A JavaScript port of OpenAI's CLIP byte-pair-encoding tokenizer.
import Tokenizer from "https://deno.land/x/clip_bpe@v0.0.6/mod.js";
let t = new Tokenizer();
t.encode("hello") // [3306]
t.encode("magnificent") // [10724]
t.encode("magnificently") // [9725, 2922]
t.decode(t.encode("HELLO")) // "hello "
t.decode(t.encode("abc123")) // "abc 1 2 3 "
t.decode(st.encode("let's see here")) // "let 's see here "
t.encode("hello world!") // [3306, 1002, 256]
// to encode for CLIP (trims to maximum of 77 tokens and adds start and end token, and pads with zeros if less than 77 tokens):
t.encodeForCLIP("hello world!") // [49406,3306,1002,256,49407,0,0,0,0,0,0,0,0,0,0,0,0,0,0,0,0,0,0,0,0,0,0,0,0,0,0,0,0,0,0,0,0,0,0,0,0,0,0,0,0,0,0,0,0,0,0,0,0,0,0,0,0,0,0,0,0,0,0,0,0,0,0,0,0,0,0,0,0,0,0,0,0]
This encoder/decoder behaves differently to the the GPT-2/3 tokenizer (JavaScript version of that here). For example, it doesn't preserve capital letters, as shown above.

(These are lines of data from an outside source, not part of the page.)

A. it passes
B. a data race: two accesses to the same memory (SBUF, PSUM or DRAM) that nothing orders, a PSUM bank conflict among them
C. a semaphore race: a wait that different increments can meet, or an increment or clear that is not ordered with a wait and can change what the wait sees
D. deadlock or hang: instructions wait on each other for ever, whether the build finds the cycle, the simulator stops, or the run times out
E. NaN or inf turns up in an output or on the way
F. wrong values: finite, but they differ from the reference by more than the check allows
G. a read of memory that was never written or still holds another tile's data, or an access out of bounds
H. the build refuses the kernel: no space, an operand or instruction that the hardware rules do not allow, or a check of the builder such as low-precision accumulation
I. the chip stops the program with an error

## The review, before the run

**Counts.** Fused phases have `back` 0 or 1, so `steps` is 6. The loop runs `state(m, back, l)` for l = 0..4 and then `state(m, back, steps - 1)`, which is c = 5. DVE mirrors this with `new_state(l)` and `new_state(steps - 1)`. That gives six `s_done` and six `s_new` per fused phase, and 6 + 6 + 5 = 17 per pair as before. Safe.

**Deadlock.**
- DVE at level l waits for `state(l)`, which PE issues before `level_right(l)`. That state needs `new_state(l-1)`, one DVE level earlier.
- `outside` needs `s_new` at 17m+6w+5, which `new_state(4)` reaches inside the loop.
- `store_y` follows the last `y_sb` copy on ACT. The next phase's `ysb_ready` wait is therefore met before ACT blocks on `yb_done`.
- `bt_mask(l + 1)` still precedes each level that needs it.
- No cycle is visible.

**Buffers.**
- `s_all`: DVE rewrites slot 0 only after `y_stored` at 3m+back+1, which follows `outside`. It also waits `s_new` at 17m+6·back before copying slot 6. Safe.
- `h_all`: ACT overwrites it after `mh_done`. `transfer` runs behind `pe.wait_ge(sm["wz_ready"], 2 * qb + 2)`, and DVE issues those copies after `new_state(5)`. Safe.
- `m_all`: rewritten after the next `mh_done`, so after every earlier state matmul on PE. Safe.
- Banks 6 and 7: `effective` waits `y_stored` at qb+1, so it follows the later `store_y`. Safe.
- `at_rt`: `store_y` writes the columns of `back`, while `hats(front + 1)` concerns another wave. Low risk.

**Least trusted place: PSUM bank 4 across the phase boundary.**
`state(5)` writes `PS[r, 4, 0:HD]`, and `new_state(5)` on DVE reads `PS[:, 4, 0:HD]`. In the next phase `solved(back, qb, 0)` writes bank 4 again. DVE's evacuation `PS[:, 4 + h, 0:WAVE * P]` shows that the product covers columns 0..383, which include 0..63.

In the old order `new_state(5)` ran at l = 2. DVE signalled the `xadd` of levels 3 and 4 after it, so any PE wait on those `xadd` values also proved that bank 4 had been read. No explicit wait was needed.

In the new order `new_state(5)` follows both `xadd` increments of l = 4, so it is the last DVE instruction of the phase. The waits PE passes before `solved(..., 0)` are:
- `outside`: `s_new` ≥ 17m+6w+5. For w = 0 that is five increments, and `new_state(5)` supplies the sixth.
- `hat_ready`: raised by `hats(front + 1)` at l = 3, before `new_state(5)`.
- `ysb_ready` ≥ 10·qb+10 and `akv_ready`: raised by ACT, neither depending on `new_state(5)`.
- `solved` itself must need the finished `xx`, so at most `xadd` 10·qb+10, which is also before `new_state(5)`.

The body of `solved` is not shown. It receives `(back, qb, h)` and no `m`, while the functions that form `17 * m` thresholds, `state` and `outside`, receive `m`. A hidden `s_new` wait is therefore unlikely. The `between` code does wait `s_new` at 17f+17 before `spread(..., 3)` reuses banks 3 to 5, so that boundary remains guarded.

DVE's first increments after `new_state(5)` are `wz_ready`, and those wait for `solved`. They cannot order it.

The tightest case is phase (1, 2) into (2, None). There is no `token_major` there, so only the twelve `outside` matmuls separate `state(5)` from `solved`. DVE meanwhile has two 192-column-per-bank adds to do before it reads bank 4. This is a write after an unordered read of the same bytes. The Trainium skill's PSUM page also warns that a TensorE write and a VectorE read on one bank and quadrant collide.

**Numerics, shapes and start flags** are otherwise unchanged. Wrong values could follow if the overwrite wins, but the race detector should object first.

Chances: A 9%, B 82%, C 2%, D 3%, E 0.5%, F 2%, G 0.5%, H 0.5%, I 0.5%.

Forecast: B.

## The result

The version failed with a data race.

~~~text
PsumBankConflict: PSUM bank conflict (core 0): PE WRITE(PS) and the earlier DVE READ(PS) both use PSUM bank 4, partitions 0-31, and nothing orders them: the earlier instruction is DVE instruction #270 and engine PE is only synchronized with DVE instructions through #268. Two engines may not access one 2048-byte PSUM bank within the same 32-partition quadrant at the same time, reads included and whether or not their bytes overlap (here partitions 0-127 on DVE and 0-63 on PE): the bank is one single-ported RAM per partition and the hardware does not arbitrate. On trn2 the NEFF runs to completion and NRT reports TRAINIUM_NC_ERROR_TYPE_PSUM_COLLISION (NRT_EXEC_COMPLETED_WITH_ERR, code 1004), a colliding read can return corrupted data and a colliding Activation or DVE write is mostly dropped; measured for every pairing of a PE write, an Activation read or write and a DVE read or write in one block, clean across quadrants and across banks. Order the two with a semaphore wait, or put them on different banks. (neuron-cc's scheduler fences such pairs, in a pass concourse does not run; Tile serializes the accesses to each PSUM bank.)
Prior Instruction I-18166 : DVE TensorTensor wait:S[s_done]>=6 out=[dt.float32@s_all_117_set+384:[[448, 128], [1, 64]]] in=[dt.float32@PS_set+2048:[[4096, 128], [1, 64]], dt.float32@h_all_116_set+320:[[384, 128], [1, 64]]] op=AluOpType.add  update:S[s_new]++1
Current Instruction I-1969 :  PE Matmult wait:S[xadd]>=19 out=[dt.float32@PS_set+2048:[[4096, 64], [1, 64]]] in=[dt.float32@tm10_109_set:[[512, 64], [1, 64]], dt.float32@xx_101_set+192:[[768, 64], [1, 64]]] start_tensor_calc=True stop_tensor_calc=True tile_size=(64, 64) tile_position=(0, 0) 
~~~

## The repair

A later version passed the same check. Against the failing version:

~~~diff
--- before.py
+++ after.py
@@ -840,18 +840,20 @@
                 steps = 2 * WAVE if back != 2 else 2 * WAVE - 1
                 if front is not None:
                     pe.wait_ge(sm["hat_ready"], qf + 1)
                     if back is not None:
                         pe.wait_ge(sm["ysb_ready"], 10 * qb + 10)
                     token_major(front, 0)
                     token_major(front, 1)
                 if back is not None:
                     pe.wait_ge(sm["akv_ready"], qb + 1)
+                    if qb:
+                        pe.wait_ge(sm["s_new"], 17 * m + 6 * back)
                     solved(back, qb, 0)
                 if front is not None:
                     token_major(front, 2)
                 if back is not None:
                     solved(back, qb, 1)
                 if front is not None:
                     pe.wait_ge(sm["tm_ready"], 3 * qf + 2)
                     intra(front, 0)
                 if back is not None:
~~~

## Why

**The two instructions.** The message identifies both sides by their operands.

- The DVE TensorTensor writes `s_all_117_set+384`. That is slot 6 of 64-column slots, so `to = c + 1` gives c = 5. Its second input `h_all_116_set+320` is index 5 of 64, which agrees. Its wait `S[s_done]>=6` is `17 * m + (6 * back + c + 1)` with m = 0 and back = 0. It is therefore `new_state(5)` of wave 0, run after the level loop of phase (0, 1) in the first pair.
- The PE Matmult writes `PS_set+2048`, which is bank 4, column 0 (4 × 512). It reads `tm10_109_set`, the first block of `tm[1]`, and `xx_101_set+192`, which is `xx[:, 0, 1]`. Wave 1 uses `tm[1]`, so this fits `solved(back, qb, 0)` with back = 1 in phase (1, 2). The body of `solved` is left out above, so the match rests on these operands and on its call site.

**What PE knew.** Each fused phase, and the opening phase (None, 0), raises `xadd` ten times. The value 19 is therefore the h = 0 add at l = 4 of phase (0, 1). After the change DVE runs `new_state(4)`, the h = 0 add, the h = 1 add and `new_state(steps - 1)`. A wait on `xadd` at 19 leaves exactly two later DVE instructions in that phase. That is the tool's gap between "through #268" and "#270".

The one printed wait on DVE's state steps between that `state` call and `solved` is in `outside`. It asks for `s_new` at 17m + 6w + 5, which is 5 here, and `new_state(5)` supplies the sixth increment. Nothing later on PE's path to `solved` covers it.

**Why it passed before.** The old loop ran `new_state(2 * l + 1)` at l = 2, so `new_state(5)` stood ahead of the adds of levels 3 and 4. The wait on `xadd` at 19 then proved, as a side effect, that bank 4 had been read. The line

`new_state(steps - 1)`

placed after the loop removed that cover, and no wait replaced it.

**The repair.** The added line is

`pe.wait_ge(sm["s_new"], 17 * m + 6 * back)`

The Python version of this tokenizer uses the ftfy
module to clean up the text before encoding it. I didn't include that module by default because currently the only version available in JavaScript is this one, which requires importing a full Python runtime as a WebAssembly module. If you want the ftfy
cleaning, just import it and clean your text with it before passing it to the .encode()
method.
To the extent that there is any original work in this repo, it is MIT Licensed, just like openai/CLIP.